General Experimentation Guidelines
Before starting any experiment, it is important to know what you are doing so that you don’t set it up incorrectly or get misled by results. Ideally there is a data scientist on the team who can help design experiments, but if there isn’t, it’s recommended that whoever is setting up the experiments has a good understanding of A/B testing first. A great book to help form an understanding is: Trustworthy Online Controlled Experiments: A Practical Guide to A/B Testing by Ron Kohavi, Diane Tang, and Ya Xu. However, there is also a plethora of free articles online that cover everything you would need to know about A/B testing.
A few general guidelines one should follow:
- Run the experiment for at least 14 days, even if it has reached enough sample size before then, because novelty effects can cause irregular results that will not last over time.
- Similarly, don’t look at the results until the experiment is over. You can end the experiment once it has passed 14 days and after it has had sufficient sample size.
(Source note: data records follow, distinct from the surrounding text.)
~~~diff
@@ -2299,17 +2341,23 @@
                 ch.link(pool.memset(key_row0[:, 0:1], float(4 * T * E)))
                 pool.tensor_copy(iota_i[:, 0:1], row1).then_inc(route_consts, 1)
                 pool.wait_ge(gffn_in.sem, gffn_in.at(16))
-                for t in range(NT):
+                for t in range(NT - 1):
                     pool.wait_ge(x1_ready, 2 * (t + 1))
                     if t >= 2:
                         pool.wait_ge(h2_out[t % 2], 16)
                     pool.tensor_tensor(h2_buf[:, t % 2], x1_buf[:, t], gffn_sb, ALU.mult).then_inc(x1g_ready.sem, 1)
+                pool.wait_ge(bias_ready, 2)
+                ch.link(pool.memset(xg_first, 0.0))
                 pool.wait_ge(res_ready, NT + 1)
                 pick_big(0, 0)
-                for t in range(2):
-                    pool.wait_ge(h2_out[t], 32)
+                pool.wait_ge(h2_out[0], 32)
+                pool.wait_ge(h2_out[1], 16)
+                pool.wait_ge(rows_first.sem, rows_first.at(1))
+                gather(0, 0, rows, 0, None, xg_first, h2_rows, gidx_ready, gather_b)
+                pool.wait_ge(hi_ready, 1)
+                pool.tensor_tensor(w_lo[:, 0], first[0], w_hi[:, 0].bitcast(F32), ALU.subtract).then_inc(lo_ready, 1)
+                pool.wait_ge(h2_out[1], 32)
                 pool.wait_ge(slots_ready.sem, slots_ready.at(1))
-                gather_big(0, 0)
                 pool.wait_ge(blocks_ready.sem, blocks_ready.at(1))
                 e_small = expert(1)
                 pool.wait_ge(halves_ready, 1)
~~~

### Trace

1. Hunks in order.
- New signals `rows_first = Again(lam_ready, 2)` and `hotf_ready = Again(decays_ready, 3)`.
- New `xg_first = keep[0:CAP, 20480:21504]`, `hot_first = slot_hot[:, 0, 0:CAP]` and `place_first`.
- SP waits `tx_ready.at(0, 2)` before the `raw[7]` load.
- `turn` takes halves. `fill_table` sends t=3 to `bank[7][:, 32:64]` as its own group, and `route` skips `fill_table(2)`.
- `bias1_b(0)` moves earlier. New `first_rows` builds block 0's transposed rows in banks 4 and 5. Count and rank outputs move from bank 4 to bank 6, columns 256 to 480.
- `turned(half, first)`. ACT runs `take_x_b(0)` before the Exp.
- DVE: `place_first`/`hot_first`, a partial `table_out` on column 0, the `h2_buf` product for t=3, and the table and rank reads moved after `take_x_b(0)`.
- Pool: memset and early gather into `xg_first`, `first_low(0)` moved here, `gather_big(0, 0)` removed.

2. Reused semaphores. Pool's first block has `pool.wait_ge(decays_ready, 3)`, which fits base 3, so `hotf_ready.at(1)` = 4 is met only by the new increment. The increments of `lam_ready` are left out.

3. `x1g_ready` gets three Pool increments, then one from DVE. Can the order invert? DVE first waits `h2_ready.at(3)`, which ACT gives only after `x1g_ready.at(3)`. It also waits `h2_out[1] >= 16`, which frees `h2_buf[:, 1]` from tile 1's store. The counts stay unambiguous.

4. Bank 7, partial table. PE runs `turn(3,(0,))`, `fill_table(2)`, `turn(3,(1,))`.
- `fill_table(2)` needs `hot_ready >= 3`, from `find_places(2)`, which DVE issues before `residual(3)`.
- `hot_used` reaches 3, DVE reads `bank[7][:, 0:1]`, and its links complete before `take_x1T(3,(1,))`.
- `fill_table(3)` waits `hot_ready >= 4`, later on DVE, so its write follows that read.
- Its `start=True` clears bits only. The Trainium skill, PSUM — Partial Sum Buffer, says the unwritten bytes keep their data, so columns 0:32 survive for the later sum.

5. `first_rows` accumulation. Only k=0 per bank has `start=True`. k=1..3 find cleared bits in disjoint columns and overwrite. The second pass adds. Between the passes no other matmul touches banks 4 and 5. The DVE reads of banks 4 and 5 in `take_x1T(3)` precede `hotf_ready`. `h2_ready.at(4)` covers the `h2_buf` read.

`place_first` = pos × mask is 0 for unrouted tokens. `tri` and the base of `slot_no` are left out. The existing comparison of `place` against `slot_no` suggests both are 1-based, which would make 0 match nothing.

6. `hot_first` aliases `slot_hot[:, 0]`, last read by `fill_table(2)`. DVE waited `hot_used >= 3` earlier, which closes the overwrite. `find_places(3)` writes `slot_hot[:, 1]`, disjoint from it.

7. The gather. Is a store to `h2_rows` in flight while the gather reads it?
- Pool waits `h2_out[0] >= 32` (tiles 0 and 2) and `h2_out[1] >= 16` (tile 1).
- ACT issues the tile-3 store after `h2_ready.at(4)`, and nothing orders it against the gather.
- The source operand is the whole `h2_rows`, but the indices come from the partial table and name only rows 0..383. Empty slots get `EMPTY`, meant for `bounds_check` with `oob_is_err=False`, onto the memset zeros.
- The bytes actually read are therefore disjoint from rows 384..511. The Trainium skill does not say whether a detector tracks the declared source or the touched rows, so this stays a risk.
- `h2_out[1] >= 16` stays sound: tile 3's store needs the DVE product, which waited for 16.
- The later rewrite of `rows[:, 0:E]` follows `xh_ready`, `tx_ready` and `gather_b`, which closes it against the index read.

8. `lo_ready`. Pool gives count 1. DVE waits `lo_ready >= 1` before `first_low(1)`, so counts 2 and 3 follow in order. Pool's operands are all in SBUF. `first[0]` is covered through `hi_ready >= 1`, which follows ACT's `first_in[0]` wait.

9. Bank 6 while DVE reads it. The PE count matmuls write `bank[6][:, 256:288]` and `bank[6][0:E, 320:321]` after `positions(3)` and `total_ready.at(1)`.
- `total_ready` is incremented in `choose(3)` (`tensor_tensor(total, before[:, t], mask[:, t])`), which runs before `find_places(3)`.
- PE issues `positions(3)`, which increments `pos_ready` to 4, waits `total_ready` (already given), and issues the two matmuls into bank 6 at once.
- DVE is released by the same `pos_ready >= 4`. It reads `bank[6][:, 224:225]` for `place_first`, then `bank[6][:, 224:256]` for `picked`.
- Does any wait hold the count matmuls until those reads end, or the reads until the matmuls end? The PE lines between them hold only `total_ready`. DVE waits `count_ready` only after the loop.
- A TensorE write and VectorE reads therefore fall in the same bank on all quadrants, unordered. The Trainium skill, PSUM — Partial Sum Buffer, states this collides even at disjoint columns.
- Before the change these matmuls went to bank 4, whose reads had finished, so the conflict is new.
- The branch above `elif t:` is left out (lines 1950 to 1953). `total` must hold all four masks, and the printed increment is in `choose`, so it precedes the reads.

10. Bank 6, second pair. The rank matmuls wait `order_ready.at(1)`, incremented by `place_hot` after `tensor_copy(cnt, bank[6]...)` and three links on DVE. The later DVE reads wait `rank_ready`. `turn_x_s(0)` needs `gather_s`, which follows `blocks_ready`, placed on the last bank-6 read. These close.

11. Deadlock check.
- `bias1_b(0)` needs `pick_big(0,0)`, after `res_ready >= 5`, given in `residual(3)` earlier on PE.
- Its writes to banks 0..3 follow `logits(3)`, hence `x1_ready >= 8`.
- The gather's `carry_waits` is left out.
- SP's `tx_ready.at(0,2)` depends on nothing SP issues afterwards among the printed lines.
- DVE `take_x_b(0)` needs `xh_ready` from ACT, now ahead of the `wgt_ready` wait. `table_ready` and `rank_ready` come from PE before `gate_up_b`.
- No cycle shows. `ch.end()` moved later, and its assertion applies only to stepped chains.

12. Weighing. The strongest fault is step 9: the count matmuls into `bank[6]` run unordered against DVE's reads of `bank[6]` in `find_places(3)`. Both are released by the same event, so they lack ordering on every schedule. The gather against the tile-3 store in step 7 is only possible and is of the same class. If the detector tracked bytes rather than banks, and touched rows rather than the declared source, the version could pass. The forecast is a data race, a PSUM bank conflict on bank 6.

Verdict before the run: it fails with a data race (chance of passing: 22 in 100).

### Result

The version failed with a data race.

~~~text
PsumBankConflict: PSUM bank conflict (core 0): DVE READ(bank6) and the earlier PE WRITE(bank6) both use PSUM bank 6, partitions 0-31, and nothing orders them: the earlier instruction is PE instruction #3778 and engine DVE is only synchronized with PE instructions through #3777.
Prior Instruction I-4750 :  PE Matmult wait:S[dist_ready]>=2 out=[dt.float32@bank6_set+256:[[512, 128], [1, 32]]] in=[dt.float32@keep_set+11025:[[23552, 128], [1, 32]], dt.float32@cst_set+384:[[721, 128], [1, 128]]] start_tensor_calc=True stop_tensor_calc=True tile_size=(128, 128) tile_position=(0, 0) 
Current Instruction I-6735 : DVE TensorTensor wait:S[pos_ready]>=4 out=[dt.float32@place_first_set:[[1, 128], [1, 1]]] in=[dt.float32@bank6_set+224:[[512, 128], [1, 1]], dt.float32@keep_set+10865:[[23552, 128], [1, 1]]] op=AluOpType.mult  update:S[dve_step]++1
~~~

- Only test one small change at a time. You want to be able to understand exactly what feature is causing a change in a metric. Testing several changes at a time, particularly ones that overlap, will make it more difficult to determine the efficacy of each alteration.
- Make sure there is no external bias causing one group to have a stronger effect than the other. For example, if the feature you are testing causes a longer browser load time, that delay alone is enough to provide a negative user experience, thus contaminating the results.
Waypost currently only offers two treatments for an experiment, a control group and a test group — in other words, A/B/n tests are not supported. However, you can always run other experiments testing other variants one at a time. There’s no limit on the number of experiments you can run.